Moreover F1-Score which shows the prediction performance of Appointed and No-shows gives a remarkable performance when ENN, CNN and ADASYN sampling method are used with decision tree classifier.
Overall, Recall depicts the negative samples where False Negative is high where the NO_Shows were predicted correctly by sampling method using ENN.
The limitation is that the testing was carried out with a limited dataset and needs to be tested with a larger dataset and the implications are this framework will be useful whenever the data is imbalanced in real world scenarios, which ultimately improves the performance.
This experimental study incorporates various rebalancing strategies for appointment no-show data in healthcare and also some guidelines were provided for tackling similar imbalanced problems.
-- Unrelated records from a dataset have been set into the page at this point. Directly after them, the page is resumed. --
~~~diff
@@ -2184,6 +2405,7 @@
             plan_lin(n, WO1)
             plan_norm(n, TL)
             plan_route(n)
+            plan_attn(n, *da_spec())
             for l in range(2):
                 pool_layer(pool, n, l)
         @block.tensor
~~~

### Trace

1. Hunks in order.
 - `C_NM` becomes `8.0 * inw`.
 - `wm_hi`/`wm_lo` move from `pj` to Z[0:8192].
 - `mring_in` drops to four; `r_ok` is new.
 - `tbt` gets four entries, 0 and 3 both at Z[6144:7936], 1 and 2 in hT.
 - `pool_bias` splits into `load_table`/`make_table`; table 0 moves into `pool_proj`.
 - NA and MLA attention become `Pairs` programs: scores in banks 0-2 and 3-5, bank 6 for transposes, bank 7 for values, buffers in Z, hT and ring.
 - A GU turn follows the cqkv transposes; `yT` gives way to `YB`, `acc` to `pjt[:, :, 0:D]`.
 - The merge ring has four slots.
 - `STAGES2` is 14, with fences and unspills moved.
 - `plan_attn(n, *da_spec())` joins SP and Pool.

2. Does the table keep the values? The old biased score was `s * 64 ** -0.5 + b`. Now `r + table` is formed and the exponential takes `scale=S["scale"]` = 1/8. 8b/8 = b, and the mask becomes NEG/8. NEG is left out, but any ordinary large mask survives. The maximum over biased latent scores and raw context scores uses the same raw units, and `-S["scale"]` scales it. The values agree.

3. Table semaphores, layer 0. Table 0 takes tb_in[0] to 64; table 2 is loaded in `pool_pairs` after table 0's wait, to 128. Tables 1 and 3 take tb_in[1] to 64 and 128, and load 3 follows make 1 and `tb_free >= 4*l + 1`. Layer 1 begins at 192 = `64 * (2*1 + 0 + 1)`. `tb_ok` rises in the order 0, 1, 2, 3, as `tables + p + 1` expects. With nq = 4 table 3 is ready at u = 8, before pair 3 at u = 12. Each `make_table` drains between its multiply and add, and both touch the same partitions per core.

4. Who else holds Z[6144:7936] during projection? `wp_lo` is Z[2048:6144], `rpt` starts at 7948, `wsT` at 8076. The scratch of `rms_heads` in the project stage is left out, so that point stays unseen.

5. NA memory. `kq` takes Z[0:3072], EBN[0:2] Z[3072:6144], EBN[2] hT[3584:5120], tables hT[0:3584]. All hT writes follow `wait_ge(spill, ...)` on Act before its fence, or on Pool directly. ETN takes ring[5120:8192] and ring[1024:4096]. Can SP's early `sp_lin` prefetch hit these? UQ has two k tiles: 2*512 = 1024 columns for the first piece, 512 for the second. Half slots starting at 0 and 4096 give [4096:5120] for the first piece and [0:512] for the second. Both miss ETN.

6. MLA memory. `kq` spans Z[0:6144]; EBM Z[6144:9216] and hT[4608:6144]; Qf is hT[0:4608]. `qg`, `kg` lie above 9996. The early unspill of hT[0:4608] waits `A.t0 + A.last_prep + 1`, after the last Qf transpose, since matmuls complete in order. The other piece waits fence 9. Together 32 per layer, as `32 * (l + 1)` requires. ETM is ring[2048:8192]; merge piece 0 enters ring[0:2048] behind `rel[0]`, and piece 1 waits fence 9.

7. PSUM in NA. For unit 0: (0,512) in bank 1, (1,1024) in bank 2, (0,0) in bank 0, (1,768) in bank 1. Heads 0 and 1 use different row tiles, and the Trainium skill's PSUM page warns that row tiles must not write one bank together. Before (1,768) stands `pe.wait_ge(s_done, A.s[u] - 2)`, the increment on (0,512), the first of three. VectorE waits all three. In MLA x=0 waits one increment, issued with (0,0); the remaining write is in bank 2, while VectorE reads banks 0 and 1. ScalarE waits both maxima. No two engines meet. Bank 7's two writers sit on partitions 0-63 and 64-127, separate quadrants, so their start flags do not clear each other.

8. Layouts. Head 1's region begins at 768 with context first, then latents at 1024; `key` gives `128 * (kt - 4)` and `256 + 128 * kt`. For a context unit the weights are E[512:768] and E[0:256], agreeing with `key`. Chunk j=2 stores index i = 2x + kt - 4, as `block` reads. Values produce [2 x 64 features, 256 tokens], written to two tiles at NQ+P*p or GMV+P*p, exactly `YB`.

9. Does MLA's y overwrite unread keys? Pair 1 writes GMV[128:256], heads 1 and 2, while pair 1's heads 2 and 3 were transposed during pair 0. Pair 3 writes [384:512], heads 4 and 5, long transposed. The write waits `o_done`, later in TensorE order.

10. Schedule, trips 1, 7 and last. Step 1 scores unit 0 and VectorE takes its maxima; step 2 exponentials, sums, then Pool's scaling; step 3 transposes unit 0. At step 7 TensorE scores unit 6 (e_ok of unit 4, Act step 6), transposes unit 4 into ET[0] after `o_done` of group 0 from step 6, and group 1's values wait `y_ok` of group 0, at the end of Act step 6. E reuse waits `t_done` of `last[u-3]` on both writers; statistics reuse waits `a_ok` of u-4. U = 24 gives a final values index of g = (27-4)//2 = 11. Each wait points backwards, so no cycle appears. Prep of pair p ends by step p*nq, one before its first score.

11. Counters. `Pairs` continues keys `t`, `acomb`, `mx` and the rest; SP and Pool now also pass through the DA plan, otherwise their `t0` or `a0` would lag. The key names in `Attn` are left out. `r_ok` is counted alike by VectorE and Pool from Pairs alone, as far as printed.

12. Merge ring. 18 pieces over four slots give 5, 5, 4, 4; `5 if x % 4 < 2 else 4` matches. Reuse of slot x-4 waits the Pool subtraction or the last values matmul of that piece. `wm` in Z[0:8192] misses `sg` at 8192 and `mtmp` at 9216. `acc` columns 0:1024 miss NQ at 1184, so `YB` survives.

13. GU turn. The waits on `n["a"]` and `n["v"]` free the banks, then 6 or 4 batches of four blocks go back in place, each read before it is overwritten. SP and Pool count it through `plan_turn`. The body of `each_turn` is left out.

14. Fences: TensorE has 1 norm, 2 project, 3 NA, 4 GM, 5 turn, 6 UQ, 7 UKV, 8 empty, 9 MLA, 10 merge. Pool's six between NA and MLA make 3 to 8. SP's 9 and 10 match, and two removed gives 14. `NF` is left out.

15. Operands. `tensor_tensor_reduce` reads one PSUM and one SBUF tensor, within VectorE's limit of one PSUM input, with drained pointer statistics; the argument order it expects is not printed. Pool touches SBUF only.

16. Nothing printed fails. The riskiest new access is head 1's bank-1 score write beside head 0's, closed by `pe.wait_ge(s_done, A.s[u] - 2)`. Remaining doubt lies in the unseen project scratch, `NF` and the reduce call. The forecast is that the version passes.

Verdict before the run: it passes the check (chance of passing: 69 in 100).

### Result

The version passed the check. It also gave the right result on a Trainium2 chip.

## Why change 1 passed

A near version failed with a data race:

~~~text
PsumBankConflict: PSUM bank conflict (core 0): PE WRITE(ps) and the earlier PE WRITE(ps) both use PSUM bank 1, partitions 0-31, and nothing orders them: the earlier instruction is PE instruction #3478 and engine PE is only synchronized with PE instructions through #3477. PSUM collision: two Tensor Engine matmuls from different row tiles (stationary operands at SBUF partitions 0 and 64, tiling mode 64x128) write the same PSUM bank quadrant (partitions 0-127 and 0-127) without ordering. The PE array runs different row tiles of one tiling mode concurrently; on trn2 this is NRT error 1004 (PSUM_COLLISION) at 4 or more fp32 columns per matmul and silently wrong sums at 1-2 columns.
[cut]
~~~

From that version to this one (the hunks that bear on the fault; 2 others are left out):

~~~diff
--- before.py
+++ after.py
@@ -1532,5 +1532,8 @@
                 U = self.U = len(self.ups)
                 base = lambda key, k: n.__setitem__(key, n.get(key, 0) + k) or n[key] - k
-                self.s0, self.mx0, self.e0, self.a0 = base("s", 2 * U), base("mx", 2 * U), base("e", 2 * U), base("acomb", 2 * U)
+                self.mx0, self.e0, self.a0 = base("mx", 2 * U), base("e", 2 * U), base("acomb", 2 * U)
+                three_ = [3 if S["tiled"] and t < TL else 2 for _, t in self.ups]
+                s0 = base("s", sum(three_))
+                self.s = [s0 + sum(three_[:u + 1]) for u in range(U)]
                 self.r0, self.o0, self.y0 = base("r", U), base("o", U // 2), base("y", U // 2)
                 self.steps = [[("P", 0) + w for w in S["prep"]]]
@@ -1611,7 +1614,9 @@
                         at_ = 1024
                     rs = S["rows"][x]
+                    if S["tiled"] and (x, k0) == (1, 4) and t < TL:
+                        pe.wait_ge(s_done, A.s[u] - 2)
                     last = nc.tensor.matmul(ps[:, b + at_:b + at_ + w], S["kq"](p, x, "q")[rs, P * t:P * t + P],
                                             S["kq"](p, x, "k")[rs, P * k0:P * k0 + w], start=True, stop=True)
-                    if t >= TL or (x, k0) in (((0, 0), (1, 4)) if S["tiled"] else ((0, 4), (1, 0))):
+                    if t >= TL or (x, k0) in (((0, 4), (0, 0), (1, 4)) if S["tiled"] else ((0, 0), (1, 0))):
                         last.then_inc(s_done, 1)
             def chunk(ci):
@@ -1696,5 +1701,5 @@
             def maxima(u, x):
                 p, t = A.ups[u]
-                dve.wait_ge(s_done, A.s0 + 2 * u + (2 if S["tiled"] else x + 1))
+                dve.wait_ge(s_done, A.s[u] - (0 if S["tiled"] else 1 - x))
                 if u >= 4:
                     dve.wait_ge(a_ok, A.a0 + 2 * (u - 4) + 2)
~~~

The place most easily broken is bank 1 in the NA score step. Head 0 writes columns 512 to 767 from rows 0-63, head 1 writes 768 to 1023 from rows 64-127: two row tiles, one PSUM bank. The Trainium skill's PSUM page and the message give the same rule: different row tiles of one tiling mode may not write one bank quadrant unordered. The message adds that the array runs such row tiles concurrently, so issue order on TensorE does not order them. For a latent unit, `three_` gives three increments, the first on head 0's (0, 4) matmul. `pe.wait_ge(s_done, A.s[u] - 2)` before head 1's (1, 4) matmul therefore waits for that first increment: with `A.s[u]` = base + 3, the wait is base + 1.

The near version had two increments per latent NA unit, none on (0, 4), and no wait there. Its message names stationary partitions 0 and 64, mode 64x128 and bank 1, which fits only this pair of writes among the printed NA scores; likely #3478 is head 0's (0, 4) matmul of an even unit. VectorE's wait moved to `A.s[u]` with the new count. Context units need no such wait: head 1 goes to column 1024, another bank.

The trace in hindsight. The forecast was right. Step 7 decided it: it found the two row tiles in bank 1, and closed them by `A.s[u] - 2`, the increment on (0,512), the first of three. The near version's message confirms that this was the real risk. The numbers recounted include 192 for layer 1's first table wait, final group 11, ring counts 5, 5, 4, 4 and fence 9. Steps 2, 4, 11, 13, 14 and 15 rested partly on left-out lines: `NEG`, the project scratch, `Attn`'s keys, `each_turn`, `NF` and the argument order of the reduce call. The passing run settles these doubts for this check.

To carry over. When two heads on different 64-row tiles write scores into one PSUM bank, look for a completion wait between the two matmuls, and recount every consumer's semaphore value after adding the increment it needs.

The performance of each sampling method with Decision Tree classifier is compared. Performance is assessed with metrics such as Precision, Recall, AUCROC, and F1 score. In imbalanced classification problems, recall is usually more important since false negatives are frequently more costly than false positives. The recall value of 0.999 for ENN sampling method predicts the no-shows minority class exactly when compared to other sampling methods such RUS, ROS, ADASYN, and CNN. For future work the performance of sampling methods could also be tested with large datasets with more imbalance ratio. Similarly this framework can be tried on cost sensitive approaches and ensemble algorithms.